Today I’m reflecting on some of the trials and tribulations my parents went through  raising a T1D daughter. There are a number of D-Parent blogs out there that I peak at every once in a while. However, here’s what I remember as a child about having D-Parents in the 80s.

1) I complain a lot about my CGM waking me up every hour, on the hour with alarms. My hubs also grumbles a bit. However, my parents didn’t have the alarms of CGMs… only the alarms of their analog clocks and their best guess at patterns and research of when my NPH would send me crashing down at 2 am every night. I mastered the art of drinking juice while unconscious. It helped me later if I passed out in a grocery store, or in front of the neighbors’ kids, or on the playground. Generally, I remember waking up to the fuzzy image of my mom’s permed 80s hair with a killer headache.

2) I don’t really remember being a very picky eater. But I had my moments. Particularly, during weekends away at Family Camp. Y’know, go hang out in the woods with your family and a slew of other T1 Families. Go on hikes with nurses and heavy backpacks. Learn square dancing. Do crafts by the campfire. Yadda yadda yadda. (For those that know me in real life, YES, I went camping!) Anyway, my nemesis on these trips was the camp cafeteria. Because it wasn’t home cooked at home, nor was it a grilled cheese sandwich. And these meals were prepped by dietitians and not chefs so everything tasted like cardboard. But I needed my Regular insulin. And my parents gave me my same dose before dinner every night… then sat with me for as long as two hours after the dinner buffet opened because “I wasn’t hungry/didn’t want to eat this food/bleh.”

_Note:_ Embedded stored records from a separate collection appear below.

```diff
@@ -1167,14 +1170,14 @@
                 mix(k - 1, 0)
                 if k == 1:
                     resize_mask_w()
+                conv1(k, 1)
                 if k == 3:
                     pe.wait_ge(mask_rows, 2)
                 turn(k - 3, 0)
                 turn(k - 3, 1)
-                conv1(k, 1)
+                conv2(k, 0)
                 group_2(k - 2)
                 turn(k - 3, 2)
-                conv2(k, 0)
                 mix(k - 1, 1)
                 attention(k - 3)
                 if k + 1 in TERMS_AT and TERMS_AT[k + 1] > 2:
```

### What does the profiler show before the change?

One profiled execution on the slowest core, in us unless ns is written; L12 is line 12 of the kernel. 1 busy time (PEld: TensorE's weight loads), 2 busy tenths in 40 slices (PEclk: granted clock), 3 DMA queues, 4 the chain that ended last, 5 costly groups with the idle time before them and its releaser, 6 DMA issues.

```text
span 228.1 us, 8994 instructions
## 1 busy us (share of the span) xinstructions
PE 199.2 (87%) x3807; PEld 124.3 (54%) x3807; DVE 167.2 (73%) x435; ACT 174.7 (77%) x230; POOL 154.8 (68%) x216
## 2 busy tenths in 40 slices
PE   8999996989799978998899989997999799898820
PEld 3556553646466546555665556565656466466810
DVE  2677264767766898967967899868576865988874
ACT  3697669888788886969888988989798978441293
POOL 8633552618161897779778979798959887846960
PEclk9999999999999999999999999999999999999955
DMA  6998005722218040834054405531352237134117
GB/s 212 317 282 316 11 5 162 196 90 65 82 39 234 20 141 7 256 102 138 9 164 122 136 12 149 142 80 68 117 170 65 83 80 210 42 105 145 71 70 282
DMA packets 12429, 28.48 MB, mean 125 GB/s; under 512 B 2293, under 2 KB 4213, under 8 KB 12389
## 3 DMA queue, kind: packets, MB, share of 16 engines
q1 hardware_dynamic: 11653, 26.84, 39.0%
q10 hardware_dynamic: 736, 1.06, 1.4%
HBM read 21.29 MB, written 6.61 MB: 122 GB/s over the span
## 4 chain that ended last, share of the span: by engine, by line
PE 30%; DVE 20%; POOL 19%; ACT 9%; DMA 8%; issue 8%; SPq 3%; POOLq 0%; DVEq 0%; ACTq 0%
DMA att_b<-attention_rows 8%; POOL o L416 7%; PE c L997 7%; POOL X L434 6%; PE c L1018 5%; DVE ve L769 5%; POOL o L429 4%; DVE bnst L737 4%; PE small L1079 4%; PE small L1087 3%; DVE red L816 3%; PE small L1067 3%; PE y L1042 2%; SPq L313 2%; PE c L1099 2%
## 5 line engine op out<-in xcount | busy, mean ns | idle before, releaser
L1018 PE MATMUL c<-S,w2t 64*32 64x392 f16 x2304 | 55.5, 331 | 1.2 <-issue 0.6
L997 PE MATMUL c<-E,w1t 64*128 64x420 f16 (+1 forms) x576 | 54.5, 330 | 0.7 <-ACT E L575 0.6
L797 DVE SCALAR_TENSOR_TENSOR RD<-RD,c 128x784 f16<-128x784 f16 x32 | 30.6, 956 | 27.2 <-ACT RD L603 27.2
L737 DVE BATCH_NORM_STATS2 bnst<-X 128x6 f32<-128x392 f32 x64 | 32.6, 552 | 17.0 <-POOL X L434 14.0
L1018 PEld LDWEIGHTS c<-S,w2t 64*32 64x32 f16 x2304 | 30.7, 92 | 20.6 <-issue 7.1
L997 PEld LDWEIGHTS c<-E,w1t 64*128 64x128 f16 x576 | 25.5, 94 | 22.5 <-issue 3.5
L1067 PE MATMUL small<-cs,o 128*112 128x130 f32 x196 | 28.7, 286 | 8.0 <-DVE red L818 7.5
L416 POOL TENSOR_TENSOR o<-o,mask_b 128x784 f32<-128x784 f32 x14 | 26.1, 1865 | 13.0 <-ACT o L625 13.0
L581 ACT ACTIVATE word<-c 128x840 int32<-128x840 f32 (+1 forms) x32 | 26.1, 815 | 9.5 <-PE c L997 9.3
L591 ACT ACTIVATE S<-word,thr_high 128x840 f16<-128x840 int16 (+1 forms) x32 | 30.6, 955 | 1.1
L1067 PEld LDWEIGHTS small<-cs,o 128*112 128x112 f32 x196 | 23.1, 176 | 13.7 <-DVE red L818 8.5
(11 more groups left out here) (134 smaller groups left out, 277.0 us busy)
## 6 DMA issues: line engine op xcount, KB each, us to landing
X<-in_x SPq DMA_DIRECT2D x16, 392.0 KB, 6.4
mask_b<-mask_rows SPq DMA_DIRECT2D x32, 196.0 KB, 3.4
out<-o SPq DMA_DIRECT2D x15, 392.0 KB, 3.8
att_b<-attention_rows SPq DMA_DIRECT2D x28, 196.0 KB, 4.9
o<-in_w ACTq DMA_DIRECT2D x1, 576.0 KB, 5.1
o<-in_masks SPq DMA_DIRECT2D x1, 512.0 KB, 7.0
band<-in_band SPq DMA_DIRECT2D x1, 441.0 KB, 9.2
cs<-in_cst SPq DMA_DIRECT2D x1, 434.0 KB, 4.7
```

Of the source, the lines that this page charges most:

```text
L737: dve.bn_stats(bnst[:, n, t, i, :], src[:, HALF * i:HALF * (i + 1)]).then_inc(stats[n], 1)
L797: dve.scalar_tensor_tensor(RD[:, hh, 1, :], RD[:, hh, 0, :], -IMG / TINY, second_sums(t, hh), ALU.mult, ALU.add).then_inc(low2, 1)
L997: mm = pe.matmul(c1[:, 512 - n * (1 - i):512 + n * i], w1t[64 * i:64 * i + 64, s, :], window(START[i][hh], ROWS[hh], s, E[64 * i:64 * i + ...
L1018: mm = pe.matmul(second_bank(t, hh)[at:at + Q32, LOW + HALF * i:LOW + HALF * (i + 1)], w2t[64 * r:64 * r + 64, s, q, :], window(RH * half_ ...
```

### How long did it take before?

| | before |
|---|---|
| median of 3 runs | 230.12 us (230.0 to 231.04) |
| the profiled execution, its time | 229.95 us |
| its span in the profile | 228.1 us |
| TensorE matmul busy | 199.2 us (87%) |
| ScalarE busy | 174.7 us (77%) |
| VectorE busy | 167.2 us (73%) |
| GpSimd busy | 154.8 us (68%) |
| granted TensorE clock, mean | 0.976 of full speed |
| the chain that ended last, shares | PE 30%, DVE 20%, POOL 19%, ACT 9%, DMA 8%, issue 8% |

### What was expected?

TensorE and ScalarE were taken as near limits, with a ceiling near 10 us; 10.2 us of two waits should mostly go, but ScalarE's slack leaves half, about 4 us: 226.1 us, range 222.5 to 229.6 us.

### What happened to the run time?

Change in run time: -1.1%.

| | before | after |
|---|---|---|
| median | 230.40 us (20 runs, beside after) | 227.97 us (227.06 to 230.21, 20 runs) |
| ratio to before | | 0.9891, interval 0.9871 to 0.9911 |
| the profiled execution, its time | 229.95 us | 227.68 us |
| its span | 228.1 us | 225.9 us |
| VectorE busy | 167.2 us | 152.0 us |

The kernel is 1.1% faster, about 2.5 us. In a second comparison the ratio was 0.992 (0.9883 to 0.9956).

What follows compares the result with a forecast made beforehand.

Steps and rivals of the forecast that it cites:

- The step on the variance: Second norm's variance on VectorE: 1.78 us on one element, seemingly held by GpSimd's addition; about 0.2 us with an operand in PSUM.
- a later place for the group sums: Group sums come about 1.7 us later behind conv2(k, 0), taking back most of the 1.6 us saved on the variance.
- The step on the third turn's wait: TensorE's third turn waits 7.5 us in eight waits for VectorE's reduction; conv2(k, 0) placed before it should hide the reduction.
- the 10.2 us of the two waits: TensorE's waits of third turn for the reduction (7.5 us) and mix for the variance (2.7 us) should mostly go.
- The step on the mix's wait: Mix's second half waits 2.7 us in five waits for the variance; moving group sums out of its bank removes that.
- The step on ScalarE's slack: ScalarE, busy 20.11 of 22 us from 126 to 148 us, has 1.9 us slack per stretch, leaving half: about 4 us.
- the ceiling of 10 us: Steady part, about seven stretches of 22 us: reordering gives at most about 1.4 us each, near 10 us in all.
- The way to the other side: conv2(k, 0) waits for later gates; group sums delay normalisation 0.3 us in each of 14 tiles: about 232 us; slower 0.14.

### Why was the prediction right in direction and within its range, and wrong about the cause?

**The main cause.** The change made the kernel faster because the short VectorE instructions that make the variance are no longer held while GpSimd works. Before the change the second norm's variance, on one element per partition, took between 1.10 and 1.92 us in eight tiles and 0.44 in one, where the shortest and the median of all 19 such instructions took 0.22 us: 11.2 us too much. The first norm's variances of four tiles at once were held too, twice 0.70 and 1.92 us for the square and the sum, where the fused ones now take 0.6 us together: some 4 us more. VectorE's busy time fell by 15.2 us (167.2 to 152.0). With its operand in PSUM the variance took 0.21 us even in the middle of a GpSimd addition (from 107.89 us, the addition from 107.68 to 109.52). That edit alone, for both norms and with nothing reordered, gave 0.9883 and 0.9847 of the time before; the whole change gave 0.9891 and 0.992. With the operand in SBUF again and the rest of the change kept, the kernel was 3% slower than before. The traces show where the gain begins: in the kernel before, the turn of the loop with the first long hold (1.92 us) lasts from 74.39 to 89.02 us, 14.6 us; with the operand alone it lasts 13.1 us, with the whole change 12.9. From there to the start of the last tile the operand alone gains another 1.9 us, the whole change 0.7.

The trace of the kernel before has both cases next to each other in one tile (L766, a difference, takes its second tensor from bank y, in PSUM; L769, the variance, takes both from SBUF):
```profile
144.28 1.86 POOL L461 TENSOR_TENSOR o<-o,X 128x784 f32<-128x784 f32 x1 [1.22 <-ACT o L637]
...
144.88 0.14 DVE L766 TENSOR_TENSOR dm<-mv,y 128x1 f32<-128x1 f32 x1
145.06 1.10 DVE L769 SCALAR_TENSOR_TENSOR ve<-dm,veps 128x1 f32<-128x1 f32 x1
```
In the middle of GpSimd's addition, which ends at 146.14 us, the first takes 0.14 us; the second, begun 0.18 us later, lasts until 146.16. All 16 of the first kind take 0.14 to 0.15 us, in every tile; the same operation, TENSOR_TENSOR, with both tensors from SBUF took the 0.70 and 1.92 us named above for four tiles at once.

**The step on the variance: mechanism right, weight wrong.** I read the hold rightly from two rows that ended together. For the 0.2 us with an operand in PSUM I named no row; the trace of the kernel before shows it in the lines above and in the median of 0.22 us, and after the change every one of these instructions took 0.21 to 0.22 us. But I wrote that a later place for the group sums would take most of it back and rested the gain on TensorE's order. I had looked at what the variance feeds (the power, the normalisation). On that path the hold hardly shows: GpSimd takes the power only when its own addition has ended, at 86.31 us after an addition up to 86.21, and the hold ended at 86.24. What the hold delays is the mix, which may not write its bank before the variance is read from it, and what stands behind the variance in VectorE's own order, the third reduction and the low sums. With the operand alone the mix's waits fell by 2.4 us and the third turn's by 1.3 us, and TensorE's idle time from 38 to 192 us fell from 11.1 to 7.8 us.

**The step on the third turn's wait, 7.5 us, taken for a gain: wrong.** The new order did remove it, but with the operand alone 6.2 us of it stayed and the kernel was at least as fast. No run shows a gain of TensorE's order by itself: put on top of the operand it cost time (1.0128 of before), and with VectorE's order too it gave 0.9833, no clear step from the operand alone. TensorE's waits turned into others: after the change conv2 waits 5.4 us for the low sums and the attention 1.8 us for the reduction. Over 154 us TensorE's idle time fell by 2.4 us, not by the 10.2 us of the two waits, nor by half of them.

3) Vacations were always exciting. Particularly if we flew anywhere. (Which was often.) The amount of snacks we smuggled on to flights was insane. We still had to abide by the 2 luggage per person rule, but we kind of took that for granted… sometimes… most of the time? I remember tupperware jugs of chex mix, crackers and whatnot. On that note – hypoglycemia and flying didn’t mix well with me. Particularly if the airplane food was bad (see above story). Those kids that you often roll your eyes at for the incessant crying and whining. That was me. But I had good reason. Right?

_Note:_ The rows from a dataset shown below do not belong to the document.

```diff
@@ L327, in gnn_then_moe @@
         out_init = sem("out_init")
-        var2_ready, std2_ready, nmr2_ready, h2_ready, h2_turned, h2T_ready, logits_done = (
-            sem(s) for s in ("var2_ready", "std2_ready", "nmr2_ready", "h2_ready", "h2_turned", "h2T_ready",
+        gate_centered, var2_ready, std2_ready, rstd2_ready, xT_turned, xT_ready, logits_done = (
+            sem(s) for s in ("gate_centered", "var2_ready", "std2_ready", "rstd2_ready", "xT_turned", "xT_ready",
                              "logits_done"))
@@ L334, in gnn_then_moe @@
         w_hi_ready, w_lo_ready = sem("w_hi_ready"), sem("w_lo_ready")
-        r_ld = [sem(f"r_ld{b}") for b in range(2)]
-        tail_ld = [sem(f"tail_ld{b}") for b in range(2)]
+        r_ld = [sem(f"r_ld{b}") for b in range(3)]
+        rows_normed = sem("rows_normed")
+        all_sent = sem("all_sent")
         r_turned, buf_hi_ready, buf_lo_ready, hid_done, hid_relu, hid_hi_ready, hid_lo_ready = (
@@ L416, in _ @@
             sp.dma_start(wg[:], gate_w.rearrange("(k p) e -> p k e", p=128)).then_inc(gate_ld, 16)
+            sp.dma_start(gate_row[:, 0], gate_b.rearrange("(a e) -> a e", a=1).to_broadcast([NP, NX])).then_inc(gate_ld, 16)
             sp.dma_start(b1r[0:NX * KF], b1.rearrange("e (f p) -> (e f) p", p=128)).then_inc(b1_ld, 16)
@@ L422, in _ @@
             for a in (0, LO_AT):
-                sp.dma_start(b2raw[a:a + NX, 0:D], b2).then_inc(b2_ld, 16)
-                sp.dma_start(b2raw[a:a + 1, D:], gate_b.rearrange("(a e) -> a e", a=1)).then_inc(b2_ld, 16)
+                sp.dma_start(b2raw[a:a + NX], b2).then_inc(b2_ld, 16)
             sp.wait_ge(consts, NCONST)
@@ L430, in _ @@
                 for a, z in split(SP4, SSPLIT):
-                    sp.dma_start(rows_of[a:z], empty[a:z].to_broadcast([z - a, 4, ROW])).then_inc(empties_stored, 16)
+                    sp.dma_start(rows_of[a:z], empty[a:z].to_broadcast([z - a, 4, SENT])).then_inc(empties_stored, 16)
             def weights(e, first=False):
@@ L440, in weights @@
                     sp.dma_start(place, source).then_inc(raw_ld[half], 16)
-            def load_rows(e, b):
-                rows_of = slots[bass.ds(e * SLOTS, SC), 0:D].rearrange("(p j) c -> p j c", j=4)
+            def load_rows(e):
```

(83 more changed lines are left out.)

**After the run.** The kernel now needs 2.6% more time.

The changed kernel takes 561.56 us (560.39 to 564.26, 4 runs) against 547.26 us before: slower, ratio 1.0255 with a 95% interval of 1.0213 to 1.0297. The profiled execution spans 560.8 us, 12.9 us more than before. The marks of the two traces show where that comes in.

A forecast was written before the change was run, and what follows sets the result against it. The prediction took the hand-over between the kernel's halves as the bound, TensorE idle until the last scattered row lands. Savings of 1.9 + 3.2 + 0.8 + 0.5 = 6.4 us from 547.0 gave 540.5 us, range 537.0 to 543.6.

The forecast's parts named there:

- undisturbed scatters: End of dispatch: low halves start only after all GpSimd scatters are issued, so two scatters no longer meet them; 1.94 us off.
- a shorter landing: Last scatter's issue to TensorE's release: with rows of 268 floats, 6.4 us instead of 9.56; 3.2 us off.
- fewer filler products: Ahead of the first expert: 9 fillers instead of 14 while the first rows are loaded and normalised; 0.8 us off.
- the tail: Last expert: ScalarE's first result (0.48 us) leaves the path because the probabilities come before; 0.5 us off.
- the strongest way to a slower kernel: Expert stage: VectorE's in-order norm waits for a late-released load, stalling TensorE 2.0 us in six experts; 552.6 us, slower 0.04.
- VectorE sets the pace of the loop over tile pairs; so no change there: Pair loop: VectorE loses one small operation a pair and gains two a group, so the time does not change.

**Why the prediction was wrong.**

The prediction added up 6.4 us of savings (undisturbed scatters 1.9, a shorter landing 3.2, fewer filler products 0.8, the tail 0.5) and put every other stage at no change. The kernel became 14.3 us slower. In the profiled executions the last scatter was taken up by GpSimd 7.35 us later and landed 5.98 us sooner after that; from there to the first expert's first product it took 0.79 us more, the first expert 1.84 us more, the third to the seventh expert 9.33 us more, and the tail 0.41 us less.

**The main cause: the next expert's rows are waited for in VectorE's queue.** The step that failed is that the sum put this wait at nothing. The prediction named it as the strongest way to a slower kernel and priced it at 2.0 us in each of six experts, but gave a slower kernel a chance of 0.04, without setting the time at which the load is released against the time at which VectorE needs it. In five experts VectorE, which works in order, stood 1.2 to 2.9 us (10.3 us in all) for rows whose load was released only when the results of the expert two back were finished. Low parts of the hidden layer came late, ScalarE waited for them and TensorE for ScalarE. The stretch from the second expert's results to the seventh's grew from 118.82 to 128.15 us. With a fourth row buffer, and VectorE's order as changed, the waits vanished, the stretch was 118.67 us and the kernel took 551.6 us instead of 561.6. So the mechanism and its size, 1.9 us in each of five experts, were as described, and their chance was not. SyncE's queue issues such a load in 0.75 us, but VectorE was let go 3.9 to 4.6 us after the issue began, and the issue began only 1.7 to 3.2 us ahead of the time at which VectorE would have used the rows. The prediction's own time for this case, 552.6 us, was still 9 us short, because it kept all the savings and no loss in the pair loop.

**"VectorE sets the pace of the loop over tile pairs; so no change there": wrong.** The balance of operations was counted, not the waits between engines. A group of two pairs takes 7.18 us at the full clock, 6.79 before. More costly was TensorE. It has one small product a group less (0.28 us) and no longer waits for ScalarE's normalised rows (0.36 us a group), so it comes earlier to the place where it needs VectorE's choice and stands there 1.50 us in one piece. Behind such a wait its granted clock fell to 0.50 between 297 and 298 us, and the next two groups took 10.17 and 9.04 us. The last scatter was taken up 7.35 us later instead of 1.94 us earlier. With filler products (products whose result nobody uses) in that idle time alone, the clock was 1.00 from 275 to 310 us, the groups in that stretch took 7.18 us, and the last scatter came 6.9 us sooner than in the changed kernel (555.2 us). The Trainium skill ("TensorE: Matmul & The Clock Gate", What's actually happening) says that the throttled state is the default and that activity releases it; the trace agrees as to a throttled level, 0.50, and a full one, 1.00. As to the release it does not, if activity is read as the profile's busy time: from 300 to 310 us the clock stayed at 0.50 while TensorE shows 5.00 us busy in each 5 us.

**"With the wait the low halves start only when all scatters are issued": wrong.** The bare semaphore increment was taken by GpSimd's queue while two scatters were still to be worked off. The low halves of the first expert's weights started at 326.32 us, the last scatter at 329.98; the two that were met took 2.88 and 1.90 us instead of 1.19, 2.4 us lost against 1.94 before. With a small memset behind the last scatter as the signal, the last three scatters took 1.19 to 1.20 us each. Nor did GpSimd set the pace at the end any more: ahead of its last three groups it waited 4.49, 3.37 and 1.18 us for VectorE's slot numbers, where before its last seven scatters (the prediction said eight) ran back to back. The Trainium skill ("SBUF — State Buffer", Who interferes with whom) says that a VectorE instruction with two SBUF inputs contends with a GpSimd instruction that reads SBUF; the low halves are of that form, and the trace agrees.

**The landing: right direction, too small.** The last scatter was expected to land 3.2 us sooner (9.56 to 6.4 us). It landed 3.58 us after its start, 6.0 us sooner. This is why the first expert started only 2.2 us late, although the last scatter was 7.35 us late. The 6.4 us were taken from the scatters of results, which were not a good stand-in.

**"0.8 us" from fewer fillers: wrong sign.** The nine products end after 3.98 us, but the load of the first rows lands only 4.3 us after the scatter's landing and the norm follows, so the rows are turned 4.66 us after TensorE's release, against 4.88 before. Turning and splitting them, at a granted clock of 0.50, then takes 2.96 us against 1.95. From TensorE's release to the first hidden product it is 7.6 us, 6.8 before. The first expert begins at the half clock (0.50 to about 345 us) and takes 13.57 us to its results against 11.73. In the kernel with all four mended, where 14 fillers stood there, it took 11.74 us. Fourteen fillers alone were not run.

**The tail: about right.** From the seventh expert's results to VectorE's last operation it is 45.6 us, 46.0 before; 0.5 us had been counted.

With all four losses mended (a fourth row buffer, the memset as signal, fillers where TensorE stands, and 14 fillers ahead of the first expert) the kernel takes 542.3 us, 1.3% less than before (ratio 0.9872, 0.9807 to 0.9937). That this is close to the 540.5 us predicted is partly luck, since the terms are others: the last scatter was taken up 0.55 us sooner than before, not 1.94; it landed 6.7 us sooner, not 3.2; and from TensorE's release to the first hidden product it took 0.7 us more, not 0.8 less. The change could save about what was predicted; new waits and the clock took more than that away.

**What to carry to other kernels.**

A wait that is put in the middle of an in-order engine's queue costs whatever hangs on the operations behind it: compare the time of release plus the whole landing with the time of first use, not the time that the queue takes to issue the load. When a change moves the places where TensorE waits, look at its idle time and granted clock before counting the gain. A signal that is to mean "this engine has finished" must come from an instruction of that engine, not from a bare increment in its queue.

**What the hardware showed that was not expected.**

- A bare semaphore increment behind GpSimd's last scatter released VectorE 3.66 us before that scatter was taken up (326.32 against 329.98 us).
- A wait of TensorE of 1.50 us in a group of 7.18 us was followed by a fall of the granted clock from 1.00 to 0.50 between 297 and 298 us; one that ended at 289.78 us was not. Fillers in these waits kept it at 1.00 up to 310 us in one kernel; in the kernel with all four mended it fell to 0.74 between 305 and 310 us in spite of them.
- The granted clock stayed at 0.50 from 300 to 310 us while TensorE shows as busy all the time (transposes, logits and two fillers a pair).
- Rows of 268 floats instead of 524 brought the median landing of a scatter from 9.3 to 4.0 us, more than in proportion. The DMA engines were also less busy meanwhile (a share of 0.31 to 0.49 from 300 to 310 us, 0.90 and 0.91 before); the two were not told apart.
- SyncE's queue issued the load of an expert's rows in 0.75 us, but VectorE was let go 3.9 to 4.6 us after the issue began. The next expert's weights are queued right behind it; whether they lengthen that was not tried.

4) Negotiating with restaurants always seemed to be a favorite past-time of my parents. My mom usually kept Ketone strips in her purse. Not for testing for Ketones on the go. But for testing sodas to make sure the restaurant gave me diet. I remember one time, my mom somehow deduced that this fast food restaurant had the lines for the diet coke and regular coke switched because my Ketone strip was coming out bright ass blue. (And it tasted funny.) So rather than asking for a refund for the soda I couldn’t drink, my parents asked that the lines be switched so the correct soda could be distributed. Mmkay.

5) My parents just made shit happen. Didn’t matter what it cost. Where they had to drive. How many doctors they had to call and fight with. My mom knew I didn’t fit the textbook definition of a T1 and probably would have thrown my sugar free jello at the nurses in the hospital if she were that type of person. Their daughter was special and they were going to put everything on hold financially to make sure I was healthy. They were the first to handle the stares, the rude questions, the inquiries, and the fanny pack full of D-supplies.

We say in the DOC that you are the only person that knows your D intimately. D-parents need to know it well too, especially with a young diagnosis. To this day, I still consult with my mom on the phone when my docs can’t give me straight answers. (My dad usually just listens to me whine… but he’s good at that.)

So this Friday, I honor D-parents. While you may not think your D-kids are remembering what you do… they are.